━━━ Data supplied

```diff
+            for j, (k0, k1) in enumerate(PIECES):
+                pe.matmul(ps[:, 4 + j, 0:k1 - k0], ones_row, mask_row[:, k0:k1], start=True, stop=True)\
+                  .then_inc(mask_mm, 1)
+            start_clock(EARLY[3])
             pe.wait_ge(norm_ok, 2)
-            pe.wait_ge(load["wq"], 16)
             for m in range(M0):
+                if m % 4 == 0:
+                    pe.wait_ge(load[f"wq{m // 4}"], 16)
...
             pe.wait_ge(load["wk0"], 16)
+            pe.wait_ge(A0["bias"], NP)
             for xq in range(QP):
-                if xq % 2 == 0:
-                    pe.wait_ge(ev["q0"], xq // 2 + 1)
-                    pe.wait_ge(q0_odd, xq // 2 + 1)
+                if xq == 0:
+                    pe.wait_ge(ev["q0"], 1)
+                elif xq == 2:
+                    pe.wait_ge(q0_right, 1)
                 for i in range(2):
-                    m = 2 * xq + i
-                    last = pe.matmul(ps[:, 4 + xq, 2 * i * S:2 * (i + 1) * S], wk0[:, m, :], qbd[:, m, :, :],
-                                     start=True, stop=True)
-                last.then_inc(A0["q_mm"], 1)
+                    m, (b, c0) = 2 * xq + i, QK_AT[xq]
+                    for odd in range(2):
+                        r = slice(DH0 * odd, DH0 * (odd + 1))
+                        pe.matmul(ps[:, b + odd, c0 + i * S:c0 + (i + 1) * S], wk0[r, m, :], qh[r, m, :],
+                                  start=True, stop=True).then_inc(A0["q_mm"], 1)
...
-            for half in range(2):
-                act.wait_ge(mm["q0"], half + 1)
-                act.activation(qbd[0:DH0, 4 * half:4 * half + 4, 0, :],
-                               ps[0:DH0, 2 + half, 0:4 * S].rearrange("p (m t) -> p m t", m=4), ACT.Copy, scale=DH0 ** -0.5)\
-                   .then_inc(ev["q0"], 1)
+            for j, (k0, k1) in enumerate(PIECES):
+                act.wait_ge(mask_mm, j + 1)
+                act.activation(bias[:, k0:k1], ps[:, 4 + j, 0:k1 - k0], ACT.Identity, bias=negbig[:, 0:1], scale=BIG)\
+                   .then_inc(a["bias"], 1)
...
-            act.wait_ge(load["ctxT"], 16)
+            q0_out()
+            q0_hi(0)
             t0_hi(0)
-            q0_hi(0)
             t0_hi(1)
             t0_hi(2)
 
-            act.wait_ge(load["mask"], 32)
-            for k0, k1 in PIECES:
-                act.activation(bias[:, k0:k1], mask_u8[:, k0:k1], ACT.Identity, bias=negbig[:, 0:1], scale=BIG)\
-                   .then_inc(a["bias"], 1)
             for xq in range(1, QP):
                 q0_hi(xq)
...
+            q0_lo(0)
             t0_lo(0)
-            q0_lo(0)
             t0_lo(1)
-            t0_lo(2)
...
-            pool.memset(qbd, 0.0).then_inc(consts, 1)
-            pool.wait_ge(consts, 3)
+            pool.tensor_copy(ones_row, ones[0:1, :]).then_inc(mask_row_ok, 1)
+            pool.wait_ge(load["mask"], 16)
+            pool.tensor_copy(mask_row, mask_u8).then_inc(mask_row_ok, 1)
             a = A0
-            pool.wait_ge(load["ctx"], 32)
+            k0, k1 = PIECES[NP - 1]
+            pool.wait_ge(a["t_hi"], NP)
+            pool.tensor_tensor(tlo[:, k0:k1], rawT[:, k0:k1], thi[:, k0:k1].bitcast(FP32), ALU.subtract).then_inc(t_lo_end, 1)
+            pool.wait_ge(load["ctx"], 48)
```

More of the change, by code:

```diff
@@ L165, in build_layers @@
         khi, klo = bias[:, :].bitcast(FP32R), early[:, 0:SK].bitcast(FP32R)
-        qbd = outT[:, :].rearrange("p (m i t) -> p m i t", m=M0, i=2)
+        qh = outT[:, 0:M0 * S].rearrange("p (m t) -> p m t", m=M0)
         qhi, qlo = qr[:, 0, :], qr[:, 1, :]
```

━━━━━━

> Work instructions: Your answer must be the line containing "More of the" and each line after it in the listing above, copied exactly.

> Output of the task:
More of the change, by code:

```diff
@@ L165, in build_layers @@
         khi, klo = bias[:, :].bitcast(FP32R), early[:, 0:SK].bitcast(FP32R)
-        qbd = outT[:, :].rearrange("p (m i t) -> p m i t", m=M0, i=2)
+        qh = outT[:, 0:M0 * S].rearrange("p (m t) -> p m t", m=M0)
         qhi, qlo = qr[:, 0, :], qr[:, 1, :]
```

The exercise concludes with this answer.